Install a Function with a Private Endpoint with outbound traffic routed through a Firewall and inbound traffic coming through an API Management Instance.
In the /terraform folder are a selection of tf files. You will need to have terraform installed (I am running v0.12.24 on Powershell Core 7).
run terraform init
in a powershell prompt and then run the setup powershell script here, this script runs the terraform apply
and then deploys the sample app to the function.
The resource prefix and the location are defined as variables and you should provide new values (particularly for the prefix).
The resources can be cleaned up by running terraform destroy
- 2 resource groups
- 2 virtual networks (peered)
- 6 subnets
- A storage account with table and blob storage accessible via a private endpoint
- private DNS zones to allow resolution of the storage and function private endpoints
- A Function (and app service plan) running a C# application, public access is restricted via the private endpoint, only resources on the vnet (or peered vnet) can access the resource.
- A Firewall that all outbound network traffic is routing through
- An API Management Instance that is public facing and connected to the vnet (the APIM isn't configured to point at the function but can be).
- A VM connected to the hub network with a public IP (in case you need to check the function resources on the vnet)
Note: The storage account also has a private endpoint for blob storage. This is because a storage account is required by the function app to store secrets and state. By using the private endpoint it can access this storage prviately.
- A request comes into the API Management instance (APIM) public ip address.
- APIM uses the private DNS zone to resolve the function name.
- The private DNS zone resolves to an internal address for the function.

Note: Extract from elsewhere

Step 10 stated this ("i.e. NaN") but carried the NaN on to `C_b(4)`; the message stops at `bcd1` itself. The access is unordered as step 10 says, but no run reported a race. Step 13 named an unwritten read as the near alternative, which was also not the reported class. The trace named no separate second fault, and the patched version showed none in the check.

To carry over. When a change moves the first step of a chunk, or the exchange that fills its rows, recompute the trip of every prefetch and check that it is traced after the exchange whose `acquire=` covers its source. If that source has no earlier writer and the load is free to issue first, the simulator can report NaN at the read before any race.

- The Application gateway relays the call to the function over the vnet.
The application that gets deployed makes calls to http://httpbin.org/ip to retrieve the outbound ip of the server making the call.
By default a website with a vnet intergration will always go direct for outbound internet calls (using the app service shared outbound ips). By adding the WEBSITE_VNET_ROUTE_ALL=1
setting it will use the UDR applied to the subnet.
- The website has a private endpoint nic allocated to the function subnet.
- The function_se subnet contains a UDR that routes all traffic to the Azure Firewall.
- The firewall contains application rules that allow traffic to httpbin.org (for the running application), github, nuget and npm (for the application build).
The GetOutboundIp
function on the website shows the call to httpbin.org/ip is successful and should also return the IP address of the firewall showing the request has been routed.
- Website requests a MYSTORAGE.table.core.windows.net address. By default this would resolve to the public ip address (which is locked down)
- The function is configured to point it's DNS requests at the internal azure DNS Server 168-63-129-16. (https://docs.microsoft.com/en-us/azure/virtual-network/what-is-ip-address-168-63-129-16). This uses the new
WEBSITE_DNS_SERVER
app setting in the web app (https://docs.microsoft.com/en-us/azure/app-service/web-sites-integrate-with-vnet) - The Azure DNS is aware of our Private DNS Zone so forwards the request there.
- The private DNS zone is configured to resolve the privatelink address to an ip address on the vnet.
- The function can now communicate directly with the storage account over the private endpoint ip address.